Não fecho os meus olhos há seis meses. Há seis meses não sei o que é escurecer. Vejo tudo e não vejo nada. Um mar morto pousa frio nas minhas vistas dilatadas, sinto o seu gosto plástico quando transborda e alcança o meu sexo também dilatado, esse mar tem a função besta de ainda dar vida a essa gelatina, ovos cozidos eles dizem e tentam simpatias, orações, agulha, grampeador, mas eles somente tentam, fecham as janelas para me confortar. O que sempre me cobriu nunca foi sentido que ali um dia esteve, e não faz falta, ainda tenho dentes.
Meus dentes caem como dados no asfalto. Chão frio, ar quente. Não preciso descrever para entender. Primeira martelada e os dentes no chão, justamente os meus? Aqueles em que obstinado mastigava o meu cigarro, o meu fardo, meu isopor.

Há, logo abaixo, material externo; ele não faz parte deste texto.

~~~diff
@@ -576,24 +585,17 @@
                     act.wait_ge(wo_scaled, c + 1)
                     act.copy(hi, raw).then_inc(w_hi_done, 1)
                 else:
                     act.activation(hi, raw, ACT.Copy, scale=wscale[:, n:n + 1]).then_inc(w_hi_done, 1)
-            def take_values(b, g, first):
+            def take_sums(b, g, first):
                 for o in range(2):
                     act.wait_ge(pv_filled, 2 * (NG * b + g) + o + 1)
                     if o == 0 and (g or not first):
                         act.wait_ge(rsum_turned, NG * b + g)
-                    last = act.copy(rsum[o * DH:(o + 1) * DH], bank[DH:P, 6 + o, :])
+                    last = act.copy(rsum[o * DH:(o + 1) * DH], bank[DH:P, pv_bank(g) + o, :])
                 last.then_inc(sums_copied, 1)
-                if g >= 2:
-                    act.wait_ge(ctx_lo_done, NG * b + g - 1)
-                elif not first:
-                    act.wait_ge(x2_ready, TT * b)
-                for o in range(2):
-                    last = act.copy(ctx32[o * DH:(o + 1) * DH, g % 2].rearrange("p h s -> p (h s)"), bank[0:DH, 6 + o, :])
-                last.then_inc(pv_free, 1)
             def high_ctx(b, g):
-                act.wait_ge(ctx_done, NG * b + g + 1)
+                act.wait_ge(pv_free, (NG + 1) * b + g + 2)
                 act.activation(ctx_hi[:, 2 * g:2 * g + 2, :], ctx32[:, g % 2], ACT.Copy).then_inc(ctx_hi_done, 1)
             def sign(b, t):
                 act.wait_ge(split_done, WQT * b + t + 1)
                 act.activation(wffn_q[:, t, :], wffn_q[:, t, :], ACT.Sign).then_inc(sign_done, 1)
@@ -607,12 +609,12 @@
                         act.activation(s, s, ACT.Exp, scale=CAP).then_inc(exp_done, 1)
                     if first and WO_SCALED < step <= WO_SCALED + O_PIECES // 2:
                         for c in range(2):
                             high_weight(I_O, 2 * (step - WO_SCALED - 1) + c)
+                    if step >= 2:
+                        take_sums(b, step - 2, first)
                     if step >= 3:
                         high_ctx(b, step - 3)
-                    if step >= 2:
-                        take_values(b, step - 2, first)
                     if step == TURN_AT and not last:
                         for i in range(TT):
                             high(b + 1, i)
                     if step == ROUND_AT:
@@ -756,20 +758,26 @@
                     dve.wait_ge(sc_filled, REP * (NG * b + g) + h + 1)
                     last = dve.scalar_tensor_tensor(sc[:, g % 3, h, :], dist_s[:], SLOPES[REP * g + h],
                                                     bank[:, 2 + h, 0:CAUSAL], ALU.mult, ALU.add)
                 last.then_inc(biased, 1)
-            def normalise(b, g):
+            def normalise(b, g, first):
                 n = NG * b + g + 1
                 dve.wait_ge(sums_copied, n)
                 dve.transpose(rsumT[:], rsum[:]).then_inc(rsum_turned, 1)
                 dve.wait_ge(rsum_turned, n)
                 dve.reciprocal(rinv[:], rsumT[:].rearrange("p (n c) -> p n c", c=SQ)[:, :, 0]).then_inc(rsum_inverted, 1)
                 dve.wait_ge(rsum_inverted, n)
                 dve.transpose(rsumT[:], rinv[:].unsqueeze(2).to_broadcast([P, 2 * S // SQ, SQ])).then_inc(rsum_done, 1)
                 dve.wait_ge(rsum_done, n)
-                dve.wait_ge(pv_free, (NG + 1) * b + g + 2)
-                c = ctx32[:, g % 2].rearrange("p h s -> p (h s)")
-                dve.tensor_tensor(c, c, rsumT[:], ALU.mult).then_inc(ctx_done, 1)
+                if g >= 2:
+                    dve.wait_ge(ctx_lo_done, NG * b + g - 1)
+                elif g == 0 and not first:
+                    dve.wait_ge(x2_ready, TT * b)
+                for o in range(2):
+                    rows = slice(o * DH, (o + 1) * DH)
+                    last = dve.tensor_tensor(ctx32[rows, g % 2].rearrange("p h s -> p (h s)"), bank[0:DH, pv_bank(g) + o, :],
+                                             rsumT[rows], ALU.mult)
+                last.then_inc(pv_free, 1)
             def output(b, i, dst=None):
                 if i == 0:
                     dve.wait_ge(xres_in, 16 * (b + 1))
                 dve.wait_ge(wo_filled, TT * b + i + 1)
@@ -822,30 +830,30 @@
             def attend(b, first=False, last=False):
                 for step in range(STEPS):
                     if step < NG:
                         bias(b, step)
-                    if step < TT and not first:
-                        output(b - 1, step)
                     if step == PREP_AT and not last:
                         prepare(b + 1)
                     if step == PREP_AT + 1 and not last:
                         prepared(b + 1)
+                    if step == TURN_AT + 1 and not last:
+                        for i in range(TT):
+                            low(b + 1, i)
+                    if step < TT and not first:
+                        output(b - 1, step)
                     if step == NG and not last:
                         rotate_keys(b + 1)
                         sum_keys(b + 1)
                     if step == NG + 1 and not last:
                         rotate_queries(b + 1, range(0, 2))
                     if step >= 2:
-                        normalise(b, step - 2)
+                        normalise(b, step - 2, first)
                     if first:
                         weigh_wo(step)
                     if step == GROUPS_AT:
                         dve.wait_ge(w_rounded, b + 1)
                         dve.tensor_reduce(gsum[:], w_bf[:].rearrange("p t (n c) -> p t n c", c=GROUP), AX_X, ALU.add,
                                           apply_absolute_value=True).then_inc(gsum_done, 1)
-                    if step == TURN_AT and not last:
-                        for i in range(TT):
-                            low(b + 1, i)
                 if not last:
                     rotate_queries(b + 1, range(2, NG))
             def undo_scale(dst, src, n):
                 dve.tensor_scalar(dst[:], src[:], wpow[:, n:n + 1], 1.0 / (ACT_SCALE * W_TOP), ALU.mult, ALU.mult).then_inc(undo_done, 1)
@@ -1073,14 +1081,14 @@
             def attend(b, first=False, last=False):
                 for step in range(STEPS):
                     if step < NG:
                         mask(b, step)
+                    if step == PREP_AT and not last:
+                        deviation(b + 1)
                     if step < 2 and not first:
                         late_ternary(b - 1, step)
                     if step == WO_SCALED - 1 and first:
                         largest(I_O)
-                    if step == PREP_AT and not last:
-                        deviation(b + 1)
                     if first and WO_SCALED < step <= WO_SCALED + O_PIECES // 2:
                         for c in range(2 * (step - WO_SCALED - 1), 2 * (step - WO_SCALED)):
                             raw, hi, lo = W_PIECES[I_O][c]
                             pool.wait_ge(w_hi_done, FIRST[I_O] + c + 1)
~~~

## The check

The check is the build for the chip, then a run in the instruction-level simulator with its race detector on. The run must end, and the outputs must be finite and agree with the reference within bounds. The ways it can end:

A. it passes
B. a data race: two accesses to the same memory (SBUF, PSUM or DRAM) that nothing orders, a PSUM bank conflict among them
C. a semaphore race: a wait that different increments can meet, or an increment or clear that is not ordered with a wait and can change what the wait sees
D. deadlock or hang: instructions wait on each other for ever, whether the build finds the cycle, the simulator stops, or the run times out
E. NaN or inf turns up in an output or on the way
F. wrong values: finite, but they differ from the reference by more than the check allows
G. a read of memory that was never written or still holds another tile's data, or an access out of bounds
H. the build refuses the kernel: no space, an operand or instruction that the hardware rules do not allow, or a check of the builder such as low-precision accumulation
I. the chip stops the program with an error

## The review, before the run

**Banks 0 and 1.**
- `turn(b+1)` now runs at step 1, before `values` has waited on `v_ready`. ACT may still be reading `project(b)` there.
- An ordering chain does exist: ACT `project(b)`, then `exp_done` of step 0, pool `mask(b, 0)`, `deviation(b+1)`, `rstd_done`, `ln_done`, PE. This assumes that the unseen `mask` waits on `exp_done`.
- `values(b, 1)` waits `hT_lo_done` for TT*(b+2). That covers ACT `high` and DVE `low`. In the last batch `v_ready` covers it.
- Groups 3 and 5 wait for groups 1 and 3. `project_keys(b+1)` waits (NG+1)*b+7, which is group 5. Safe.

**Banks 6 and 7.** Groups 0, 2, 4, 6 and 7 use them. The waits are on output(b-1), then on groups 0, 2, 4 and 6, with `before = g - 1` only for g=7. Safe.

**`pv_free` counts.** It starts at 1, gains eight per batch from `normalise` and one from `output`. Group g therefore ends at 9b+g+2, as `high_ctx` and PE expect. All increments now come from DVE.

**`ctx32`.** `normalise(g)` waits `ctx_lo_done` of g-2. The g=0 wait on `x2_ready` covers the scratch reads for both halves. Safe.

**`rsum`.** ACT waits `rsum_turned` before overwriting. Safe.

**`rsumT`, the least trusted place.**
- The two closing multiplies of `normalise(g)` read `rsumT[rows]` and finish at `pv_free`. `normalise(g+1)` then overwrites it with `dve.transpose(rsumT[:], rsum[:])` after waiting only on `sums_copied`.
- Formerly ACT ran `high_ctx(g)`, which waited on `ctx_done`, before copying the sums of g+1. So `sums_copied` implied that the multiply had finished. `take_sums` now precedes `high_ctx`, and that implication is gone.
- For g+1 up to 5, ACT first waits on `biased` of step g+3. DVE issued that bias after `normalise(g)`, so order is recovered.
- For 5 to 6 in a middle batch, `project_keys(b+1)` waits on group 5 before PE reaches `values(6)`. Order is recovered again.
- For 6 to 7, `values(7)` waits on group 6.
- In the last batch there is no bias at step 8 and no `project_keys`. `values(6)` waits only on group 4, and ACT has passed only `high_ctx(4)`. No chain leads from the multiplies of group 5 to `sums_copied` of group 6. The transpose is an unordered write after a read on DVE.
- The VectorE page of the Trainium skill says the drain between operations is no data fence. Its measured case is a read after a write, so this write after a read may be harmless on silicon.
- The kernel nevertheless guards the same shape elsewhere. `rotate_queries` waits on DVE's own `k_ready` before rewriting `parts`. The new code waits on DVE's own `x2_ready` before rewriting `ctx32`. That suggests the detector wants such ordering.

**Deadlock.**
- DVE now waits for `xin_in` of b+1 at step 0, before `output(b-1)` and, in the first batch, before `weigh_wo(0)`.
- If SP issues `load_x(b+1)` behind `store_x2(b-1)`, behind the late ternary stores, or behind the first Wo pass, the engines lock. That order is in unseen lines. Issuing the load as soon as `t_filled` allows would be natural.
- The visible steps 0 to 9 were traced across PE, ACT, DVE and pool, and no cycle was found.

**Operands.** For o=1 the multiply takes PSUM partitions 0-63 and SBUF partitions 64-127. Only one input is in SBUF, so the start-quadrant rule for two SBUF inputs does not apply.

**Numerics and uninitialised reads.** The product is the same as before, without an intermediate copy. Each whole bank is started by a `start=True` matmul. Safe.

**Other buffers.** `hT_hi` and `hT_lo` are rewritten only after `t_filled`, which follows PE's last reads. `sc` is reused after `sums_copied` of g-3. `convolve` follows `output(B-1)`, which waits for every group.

Por enquanto, o meu coração fica no armário, junto com os dardos, guardo como caixinhas de música que não tenho. Três dentes levam os demais firmes também ao chão. Já sentiu esse gosto? Perco os meus dentes como os fortes perdem a cabeça. As sobras tocam o chão e já rendidas sem raízes seguem, caminham embriagadas no asfalto e se escondem dos carros como temessem a vida que não possuem. O mar morto em meus olhos se desprende tão quente como lava até tocar o meu.

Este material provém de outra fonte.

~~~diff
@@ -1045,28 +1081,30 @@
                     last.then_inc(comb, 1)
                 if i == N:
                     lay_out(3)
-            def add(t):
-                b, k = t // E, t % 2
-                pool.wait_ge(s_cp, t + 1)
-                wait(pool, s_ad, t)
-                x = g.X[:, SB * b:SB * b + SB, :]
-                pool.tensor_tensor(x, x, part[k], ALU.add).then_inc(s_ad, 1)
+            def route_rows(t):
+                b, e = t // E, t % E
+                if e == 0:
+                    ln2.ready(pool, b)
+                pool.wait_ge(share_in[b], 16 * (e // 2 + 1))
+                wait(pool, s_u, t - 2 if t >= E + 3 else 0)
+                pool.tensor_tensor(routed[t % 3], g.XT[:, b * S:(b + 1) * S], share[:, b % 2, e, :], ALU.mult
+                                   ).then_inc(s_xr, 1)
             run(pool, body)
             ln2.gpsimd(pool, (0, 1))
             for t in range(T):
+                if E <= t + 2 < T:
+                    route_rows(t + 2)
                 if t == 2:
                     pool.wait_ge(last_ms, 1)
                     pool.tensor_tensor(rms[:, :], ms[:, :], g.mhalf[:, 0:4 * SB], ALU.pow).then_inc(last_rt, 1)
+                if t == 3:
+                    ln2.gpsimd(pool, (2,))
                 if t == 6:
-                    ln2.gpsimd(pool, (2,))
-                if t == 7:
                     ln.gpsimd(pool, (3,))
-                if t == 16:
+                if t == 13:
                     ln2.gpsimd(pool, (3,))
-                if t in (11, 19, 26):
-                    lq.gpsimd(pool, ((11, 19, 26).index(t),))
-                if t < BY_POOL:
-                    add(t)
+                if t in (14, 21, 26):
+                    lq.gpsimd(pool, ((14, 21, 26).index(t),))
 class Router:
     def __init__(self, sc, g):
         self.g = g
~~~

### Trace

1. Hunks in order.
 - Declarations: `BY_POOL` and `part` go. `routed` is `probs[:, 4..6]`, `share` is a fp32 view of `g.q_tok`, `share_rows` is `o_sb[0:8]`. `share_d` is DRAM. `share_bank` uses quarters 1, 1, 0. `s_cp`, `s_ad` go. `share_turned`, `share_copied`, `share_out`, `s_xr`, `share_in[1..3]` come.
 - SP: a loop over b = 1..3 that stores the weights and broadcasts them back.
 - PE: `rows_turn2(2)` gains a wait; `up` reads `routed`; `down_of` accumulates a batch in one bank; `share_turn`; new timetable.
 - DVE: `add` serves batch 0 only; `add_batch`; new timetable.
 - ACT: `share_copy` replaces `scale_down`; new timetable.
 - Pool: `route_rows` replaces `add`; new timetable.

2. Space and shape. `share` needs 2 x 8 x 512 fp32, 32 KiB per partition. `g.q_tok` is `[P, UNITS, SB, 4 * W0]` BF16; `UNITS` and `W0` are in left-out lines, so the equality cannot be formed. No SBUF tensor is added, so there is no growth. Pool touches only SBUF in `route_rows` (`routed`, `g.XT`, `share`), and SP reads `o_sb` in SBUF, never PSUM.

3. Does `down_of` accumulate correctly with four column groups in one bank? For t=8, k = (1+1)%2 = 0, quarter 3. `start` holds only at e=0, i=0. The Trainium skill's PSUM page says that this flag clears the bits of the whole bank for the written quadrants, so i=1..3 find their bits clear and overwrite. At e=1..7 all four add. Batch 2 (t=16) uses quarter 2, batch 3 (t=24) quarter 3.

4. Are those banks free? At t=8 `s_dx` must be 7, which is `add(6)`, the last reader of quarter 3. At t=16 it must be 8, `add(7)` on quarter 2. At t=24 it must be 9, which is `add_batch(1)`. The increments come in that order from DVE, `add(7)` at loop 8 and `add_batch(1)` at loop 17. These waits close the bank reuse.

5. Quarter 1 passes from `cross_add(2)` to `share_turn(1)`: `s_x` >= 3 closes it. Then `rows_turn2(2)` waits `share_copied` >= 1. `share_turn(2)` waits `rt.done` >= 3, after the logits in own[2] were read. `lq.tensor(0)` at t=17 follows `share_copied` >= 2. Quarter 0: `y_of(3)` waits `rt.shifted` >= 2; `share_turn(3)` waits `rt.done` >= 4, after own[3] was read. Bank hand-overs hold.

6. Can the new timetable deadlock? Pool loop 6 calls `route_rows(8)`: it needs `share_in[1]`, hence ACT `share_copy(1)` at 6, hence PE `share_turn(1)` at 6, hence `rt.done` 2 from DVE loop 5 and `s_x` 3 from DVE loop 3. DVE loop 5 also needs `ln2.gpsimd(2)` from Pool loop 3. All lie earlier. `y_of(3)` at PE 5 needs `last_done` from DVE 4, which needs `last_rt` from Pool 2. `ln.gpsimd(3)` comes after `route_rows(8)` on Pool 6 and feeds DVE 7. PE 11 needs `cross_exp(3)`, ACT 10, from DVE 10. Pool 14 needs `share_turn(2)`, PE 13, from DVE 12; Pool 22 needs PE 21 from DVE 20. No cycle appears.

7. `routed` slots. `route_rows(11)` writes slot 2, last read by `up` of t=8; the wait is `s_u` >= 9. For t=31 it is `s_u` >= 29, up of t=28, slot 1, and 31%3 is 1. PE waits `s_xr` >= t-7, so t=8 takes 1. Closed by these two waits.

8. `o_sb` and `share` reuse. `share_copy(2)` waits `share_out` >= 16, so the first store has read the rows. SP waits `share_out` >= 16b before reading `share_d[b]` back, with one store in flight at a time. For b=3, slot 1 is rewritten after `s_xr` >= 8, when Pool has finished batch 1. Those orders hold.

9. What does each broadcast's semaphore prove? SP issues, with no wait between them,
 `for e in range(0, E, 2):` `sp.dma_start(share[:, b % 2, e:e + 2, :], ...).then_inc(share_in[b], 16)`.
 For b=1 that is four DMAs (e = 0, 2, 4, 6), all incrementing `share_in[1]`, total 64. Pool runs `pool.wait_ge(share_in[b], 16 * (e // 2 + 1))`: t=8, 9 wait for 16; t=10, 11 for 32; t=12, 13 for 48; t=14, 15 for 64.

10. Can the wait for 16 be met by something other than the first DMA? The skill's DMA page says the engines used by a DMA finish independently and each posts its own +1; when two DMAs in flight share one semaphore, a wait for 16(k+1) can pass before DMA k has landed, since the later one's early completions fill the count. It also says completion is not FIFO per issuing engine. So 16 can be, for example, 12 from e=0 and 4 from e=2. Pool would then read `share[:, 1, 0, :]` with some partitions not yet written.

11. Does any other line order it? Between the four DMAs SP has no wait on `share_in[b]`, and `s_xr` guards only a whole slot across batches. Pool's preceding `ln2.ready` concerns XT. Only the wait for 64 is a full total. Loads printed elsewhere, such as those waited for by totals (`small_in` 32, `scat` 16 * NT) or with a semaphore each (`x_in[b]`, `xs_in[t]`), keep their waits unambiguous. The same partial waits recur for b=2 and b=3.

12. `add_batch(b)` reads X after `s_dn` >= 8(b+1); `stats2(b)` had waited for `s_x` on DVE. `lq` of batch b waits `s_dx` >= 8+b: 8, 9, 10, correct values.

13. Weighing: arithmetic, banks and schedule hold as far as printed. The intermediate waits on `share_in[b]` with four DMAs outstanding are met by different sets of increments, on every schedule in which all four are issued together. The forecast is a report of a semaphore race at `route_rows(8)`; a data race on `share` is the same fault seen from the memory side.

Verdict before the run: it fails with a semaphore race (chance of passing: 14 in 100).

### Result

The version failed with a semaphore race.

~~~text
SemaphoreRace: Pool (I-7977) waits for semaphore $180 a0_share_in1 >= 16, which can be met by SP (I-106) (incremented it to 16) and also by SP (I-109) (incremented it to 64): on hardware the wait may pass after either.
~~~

Que martelado se destroça na mão de quem me mutila aos poucos. Então porque não foge? Deixa assim, fazerem o que quiserem com o que queiram. Não importa. Minha cabeça é baixa, mais baixa de quem levanta o martelo e afunda a última orelha que me sobra. Não tenho força o suficiente para martelar alguém e me livrar desse poço. Ainda persisto. Tento o grito, mas aqui dentro o vazio faz ecoar somente algo fino rebatendo pelas vastas dimensões ainda ocultas. Por mim? Mentira. Essa mão lá fora aproveita o silêncio feito na minha cabeça e bate com força de rinoceronte em cada dedo do pé, o asfalto se racha e com a luz do poste apagada vira um mar de piche onde tonto de dor mergulho. Há ainda um corpo que limita, um espaço para dor, uma medição de fronteiras, o sinto formigando com a dor o ultrapassando e agora sim posso dormir com pregos.
Então aproveita para me prender de vez a minha cama de pregos, aprofundando a pele que resistiu no metal frio abrindo cada lasca sem gota de sangue para amenizar. Para cada batida um último suspiro. O que fica é o que desprende, mais forte, ainda se mantém. Para enfim, com a última martelada, eu já preso entre os pregos, meus olhos sorrirem em paz e se fecharem, por dentro, tudo se fechando, caixa entre caixas, para logo mais o último fiapo de luz cansar e se apagar. Nada mais falta.